Lossless Compression
Compression transforms data into a smaller format without sacrificing accuracy, known as lossless compression.
After encoding a set of column values, SQream packs the data and compresses it and decompresses it to make it accessible to users. Depending on the compression scheme used, these operations can be performed on the CPU or the GPU. Some users find that GPU compression provide better performance.
Automatic Compression
By default, SQream automatically compresses every column (see Specifying Compression Strategies below for overriding default compression). This feature is called automatic adaptive compression strategy.
When loading data, SQreamDB automatically decides on the compression schemes for specific chunks of data by trying several compression schemes and selecting the one that performs best. SQreamDB tries to balance more aggressive compression with the time and CPU/GPU time required to compress and decompress the data.
Compression Methods
The following table shows the supported compression methods:
Compression Method |
Supported Data Types |
Description |
Location |
---|---|---|---|
|
All types |
No compression (forced) |
NA |
|
All types |
Automatic scheme selection |
NA |
|
All types |
Dictionary compression with RLE. For each chunk, SQreamDB creates a dictionary of distinct values and stores only their indexes. Works best for integers and texts shorter than 120 characters, with <10% unique values. Useful for storing ENUMs or keys, stock tickers, and dimensions. If the data is optionally sorted, this compression will perform even better. |
GPU |
|
|
Patched frame-of-reference + Delta Based on the delta between consecutive values. Works best for monotonously increasing or decreasing numbers and timestamps |
GPU |
|
Text types |
Lempel-Ziv general purpose compression, used for texts |
CPU |
|
Text types |
General purpose compression, used for texts |
CPU |
|
Integer types, dates and timestamps |
Run-Length Encoding. This replaces sequences of values with a single pair. It is best for low cardinality columns that are used to sort data ( |
GPU |
|
|
Optimized RLE + Delta type for built-in identity columns. |
GPU |
Specifying Compression Strategies
When you create a table without defining any compression specifications, SQream defaults to automatic adaptive compression ("default"
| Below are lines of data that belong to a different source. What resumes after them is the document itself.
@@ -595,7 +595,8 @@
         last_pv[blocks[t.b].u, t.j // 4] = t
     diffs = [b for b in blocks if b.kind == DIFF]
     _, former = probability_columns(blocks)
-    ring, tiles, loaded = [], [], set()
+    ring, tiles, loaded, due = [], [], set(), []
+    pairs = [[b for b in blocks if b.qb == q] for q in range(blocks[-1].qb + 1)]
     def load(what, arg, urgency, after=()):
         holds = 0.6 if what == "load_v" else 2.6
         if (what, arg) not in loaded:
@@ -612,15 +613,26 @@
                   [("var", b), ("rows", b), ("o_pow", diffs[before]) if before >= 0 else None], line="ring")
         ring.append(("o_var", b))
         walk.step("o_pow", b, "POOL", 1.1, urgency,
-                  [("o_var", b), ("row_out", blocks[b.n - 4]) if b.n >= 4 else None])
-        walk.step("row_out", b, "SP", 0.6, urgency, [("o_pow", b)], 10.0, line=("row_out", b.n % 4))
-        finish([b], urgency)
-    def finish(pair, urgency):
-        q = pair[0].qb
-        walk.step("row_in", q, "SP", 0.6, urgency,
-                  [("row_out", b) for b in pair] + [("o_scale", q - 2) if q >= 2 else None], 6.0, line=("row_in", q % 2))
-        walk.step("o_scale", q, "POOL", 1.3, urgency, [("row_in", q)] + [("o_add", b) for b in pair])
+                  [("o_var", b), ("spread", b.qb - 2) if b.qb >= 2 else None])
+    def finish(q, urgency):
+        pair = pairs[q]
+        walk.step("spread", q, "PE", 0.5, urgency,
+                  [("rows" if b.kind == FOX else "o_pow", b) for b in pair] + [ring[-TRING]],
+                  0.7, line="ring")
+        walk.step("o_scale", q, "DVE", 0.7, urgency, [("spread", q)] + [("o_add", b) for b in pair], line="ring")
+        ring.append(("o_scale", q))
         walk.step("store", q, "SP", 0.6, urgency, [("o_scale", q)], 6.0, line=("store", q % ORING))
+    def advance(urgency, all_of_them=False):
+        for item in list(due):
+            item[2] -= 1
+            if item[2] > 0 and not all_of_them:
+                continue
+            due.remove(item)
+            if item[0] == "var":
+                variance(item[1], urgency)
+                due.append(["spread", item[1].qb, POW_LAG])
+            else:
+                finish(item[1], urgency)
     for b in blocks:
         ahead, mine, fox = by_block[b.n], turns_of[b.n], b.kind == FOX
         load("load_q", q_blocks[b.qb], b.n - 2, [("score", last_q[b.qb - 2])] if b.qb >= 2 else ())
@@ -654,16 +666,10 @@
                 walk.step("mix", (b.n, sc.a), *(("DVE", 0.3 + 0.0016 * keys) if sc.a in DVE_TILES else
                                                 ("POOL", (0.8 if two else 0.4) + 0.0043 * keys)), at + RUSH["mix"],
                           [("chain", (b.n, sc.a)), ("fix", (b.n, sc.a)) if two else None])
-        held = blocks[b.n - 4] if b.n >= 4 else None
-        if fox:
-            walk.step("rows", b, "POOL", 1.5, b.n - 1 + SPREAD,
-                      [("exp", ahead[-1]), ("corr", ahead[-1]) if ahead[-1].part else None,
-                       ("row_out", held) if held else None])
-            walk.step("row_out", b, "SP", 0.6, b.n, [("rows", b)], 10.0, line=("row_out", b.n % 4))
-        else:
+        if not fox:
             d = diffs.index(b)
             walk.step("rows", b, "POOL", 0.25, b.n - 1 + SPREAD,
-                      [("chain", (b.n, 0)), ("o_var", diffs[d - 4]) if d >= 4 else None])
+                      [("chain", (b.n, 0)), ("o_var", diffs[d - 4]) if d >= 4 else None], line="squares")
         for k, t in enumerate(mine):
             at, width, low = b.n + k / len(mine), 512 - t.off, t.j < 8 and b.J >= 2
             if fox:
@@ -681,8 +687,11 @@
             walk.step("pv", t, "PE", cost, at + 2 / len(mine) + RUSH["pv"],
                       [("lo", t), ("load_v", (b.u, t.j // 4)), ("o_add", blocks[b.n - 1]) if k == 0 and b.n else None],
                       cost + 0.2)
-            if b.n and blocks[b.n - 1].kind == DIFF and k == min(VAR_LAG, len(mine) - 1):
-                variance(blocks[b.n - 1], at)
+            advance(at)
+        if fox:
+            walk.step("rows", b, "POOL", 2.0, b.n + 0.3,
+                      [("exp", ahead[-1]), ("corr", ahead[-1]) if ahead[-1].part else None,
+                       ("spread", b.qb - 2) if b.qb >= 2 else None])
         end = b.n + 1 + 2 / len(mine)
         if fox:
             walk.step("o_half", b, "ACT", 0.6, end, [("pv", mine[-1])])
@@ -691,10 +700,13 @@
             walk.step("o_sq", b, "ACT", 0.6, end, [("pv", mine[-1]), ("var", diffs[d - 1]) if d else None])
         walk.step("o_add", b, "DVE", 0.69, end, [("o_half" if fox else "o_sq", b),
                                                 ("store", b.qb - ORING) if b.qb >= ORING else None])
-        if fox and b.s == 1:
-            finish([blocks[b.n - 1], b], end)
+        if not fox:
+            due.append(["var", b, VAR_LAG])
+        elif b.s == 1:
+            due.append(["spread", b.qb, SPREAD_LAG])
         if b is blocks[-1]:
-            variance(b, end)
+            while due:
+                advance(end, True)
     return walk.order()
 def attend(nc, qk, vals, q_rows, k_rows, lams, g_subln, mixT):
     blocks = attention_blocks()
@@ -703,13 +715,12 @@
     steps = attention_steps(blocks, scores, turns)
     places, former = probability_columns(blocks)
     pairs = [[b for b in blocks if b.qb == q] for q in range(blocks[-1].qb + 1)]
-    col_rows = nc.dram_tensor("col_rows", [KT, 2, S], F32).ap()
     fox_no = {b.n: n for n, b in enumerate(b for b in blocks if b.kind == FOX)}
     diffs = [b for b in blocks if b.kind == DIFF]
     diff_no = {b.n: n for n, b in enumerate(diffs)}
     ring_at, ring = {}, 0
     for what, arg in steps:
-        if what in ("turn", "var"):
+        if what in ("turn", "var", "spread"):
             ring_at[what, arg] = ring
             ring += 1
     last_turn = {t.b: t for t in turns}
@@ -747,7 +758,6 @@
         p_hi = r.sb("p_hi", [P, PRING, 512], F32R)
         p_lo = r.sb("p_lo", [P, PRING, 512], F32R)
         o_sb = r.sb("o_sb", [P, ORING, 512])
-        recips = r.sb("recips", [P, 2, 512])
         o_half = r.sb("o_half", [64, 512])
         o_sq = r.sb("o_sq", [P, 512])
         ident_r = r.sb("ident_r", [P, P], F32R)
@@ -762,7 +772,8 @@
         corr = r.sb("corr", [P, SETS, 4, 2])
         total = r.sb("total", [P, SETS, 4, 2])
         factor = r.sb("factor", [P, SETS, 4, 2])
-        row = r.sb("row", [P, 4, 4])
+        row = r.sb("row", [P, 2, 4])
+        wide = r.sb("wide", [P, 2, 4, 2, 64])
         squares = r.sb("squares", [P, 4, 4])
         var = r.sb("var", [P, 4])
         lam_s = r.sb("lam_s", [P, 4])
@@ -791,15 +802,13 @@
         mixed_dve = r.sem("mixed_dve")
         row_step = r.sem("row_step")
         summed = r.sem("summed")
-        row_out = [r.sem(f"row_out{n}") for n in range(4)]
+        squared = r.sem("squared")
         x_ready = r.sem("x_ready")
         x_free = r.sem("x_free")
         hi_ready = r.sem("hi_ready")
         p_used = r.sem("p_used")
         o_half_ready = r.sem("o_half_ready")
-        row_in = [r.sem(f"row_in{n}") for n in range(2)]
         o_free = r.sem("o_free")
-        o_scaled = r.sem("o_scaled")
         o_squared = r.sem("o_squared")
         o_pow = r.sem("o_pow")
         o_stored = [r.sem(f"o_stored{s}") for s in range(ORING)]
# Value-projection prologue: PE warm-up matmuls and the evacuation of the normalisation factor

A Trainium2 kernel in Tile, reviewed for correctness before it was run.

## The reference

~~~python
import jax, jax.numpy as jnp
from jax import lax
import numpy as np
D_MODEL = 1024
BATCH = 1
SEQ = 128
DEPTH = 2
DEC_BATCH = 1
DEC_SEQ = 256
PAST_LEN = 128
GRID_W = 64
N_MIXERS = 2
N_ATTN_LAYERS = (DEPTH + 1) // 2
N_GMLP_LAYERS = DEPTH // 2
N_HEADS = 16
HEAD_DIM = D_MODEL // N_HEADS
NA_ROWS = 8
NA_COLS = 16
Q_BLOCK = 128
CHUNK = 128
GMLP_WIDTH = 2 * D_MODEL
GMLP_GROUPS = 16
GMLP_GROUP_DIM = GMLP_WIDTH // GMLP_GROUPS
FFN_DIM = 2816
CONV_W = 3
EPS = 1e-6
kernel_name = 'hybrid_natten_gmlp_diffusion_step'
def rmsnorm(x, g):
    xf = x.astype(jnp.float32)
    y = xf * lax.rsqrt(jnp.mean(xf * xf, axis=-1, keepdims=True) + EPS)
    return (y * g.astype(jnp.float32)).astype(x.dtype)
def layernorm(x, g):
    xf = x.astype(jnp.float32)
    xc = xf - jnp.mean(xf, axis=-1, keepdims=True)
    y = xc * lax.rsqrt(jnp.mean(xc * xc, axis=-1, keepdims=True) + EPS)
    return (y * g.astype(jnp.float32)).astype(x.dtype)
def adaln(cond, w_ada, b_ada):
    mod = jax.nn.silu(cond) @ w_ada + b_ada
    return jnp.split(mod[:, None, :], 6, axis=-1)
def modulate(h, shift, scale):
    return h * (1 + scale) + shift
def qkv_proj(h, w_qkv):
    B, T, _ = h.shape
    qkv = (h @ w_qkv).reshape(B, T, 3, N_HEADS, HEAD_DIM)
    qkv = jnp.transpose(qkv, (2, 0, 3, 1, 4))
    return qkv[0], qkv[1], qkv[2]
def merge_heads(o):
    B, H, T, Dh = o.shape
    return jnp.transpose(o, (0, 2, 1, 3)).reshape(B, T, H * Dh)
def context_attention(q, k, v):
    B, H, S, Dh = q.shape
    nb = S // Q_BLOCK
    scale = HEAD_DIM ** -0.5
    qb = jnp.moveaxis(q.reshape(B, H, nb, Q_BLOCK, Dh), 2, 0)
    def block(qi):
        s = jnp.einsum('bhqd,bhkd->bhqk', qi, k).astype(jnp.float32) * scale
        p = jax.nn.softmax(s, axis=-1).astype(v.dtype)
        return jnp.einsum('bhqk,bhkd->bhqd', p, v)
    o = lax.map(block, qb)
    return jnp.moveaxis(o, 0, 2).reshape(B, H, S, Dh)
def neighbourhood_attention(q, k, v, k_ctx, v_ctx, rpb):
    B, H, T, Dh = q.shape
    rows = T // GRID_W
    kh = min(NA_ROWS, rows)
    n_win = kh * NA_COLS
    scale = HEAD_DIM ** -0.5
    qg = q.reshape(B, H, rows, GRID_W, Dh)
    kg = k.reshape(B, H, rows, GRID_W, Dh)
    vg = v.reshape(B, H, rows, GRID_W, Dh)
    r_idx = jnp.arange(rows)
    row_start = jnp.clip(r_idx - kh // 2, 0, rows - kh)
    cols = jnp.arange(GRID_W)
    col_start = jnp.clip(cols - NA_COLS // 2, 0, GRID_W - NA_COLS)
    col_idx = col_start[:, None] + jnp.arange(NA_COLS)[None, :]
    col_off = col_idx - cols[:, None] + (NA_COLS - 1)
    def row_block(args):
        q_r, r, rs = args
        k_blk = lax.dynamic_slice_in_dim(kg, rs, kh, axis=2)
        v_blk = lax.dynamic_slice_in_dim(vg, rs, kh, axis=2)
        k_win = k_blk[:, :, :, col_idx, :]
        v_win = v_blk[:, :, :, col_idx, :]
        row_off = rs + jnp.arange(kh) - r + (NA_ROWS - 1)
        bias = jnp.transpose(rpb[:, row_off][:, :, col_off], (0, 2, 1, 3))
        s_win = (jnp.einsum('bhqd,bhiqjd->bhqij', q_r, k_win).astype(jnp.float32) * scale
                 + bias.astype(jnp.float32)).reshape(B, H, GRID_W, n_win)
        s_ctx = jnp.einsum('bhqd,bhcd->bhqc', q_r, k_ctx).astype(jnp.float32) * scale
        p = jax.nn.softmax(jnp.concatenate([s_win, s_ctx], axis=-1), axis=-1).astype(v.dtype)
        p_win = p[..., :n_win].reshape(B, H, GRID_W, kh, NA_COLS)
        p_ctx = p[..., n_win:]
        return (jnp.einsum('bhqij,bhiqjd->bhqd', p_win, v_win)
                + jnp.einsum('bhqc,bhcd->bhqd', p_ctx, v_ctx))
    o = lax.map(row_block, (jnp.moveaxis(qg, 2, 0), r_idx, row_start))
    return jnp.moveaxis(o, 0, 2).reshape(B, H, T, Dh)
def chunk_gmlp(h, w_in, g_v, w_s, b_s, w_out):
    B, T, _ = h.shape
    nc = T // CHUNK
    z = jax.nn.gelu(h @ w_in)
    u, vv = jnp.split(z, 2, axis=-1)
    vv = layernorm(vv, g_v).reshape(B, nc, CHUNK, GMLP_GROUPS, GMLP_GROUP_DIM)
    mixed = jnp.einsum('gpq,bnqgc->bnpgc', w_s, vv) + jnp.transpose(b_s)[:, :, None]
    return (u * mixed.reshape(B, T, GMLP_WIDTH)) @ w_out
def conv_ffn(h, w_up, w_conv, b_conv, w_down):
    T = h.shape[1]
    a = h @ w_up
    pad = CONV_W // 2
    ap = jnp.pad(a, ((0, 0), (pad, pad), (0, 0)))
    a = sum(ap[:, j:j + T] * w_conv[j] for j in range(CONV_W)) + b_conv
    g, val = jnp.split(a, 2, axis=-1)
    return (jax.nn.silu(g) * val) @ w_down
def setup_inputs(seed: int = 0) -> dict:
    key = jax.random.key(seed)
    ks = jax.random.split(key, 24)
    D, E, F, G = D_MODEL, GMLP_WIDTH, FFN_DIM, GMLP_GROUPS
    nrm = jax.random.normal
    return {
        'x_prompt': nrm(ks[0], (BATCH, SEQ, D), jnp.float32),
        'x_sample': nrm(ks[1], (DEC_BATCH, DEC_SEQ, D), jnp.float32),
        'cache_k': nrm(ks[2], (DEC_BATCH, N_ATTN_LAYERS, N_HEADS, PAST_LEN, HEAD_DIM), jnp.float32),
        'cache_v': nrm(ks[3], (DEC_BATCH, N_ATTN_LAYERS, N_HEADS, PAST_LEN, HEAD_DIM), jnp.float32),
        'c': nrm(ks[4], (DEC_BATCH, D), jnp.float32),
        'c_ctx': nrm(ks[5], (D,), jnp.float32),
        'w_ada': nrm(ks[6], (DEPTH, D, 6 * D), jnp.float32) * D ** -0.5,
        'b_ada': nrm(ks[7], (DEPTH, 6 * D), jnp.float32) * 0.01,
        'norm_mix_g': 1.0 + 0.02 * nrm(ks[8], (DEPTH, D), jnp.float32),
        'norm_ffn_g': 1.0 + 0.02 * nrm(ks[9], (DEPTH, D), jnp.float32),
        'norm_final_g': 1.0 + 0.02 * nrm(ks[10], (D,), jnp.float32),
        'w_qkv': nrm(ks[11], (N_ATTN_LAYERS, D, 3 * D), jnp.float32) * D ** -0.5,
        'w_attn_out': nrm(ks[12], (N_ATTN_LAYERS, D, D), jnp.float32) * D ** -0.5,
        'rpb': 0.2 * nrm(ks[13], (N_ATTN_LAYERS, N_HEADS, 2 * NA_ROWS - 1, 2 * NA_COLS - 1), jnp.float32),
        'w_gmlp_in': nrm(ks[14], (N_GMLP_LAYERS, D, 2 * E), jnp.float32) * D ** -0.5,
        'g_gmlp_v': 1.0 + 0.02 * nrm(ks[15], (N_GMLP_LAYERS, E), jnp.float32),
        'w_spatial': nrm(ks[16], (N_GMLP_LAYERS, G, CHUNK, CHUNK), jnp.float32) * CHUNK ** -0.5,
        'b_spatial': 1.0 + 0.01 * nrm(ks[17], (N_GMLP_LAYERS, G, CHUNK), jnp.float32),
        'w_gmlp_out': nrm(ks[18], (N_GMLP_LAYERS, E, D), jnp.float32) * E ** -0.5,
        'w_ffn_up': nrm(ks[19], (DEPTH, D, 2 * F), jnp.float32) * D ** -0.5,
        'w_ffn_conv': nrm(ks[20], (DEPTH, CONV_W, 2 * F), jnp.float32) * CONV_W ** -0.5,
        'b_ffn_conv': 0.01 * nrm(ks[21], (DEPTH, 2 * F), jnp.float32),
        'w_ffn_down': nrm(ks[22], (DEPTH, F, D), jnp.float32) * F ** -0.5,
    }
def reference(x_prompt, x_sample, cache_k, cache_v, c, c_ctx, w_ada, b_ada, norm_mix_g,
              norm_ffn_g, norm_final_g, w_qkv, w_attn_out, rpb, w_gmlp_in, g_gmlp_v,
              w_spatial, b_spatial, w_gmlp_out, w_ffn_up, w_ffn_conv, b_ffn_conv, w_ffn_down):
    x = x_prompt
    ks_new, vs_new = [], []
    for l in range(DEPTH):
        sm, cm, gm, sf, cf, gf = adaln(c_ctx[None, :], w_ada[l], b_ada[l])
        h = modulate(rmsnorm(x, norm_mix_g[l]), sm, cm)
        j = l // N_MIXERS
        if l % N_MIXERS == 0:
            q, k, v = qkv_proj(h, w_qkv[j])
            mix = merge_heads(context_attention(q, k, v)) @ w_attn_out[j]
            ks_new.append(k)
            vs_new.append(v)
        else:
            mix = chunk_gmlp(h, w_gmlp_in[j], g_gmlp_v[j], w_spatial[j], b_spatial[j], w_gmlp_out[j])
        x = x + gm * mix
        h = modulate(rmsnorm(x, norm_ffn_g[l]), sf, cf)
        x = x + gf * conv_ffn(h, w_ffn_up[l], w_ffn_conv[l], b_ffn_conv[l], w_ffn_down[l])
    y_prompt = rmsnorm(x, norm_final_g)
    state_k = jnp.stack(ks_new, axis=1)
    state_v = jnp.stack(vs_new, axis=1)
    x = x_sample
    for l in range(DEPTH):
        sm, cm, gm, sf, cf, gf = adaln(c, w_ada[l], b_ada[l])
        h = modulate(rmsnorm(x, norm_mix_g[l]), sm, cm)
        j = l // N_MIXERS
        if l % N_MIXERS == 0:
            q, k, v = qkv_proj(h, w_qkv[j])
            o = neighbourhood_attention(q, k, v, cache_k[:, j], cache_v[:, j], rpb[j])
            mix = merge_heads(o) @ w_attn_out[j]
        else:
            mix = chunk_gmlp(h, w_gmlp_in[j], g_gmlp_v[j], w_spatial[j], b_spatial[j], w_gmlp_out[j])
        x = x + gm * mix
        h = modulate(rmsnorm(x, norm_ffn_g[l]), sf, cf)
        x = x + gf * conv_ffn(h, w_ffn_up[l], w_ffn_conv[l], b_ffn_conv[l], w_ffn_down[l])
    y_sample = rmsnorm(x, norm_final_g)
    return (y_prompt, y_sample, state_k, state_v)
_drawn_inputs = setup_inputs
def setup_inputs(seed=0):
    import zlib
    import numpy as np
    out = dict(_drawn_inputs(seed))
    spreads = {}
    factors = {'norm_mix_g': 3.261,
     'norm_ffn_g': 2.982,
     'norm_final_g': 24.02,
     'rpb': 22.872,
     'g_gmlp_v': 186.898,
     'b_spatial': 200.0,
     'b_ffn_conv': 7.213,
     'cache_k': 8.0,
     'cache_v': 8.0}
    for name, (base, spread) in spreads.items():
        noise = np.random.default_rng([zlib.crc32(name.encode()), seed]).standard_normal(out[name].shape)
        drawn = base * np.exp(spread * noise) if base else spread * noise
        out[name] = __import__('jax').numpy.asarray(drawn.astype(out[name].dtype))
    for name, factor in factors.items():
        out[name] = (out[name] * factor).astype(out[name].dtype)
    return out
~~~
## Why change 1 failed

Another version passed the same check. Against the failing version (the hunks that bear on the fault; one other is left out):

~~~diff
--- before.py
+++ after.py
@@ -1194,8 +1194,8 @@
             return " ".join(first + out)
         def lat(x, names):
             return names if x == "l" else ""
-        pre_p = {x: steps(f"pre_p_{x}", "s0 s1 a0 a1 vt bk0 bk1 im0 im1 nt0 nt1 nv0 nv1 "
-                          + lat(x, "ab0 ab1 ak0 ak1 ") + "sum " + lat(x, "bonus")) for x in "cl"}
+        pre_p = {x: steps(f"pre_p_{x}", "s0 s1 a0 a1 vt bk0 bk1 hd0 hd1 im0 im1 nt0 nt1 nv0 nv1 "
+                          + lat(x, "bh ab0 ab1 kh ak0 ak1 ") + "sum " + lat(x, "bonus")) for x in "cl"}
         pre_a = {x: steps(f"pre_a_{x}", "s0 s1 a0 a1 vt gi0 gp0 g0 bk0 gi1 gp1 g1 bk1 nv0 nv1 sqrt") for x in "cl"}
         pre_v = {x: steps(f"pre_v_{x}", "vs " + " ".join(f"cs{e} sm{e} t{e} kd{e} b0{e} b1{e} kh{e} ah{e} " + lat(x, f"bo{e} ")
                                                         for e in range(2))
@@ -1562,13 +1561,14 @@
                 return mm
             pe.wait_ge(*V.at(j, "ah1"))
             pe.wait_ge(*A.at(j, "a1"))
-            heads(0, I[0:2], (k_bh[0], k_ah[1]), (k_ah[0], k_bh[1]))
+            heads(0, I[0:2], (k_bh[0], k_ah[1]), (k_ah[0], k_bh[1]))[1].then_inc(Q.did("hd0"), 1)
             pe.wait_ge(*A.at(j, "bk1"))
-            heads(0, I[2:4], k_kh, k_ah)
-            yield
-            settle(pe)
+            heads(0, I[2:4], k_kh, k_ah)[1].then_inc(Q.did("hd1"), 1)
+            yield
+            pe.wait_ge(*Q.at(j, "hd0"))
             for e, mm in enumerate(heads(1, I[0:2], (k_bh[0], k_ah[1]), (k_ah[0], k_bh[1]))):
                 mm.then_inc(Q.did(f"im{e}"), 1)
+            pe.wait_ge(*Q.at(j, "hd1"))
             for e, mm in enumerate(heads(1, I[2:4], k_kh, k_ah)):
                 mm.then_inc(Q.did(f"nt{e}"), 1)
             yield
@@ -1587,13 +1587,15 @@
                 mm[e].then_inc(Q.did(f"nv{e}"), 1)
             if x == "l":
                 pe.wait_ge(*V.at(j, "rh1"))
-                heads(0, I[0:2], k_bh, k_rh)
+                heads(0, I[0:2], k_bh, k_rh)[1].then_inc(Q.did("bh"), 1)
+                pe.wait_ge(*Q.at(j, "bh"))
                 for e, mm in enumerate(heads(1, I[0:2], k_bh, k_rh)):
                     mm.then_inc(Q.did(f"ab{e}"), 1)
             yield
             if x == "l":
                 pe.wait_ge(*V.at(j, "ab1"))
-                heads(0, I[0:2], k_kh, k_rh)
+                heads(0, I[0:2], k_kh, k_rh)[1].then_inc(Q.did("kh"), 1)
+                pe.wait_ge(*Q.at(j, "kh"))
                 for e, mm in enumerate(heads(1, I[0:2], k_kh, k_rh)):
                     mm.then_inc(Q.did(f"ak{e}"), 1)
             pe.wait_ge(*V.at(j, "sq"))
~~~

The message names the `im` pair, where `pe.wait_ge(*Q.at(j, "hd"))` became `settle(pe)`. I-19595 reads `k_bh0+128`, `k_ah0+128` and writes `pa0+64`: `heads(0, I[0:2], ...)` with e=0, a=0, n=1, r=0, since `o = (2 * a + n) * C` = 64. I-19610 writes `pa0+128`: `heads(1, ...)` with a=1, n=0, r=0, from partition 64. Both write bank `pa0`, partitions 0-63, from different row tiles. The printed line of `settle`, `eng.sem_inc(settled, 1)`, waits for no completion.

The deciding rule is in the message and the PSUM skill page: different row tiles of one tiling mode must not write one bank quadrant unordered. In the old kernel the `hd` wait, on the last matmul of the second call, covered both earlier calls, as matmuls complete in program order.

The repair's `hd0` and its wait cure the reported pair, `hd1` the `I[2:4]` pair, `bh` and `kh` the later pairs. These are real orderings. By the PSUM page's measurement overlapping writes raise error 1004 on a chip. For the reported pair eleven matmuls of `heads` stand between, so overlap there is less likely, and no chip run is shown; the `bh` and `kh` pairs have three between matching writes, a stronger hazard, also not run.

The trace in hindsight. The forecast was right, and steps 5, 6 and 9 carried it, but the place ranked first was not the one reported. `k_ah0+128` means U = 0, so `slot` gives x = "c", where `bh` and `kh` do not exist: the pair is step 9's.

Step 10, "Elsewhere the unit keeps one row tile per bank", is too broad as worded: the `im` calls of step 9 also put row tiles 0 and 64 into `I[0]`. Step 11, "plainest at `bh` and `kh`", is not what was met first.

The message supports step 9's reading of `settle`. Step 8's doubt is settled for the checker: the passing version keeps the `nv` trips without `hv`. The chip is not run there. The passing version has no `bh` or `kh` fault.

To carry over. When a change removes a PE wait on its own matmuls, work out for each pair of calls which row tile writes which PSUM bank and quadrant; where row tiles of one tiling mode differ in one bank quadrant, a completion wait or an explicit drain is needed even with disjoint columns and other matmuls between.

). However, you can prevent this by specifying a compression strategy when creating a table.
This section describes the following compression strategies:
Explicitly Specifying Automatic Compression
When you explicitly specify automatic compression, the following two are equivalent:
CREATE TABLE t (
x INT,
y TEXT(50)
);
In this version, the default compression is specified explicitly:
CREATE TABLE t (
x INT CHECK('CS "default"'),
y TEXT(50) CHECK('CS "default"')
);
Forcing No Compression
Forcing no compression is also known as “flat”, and can be used in the event that you want to remove compression entirely on some columns. This may be useful for reducing CPU or GPU resource utilization at the expense of increased I/O.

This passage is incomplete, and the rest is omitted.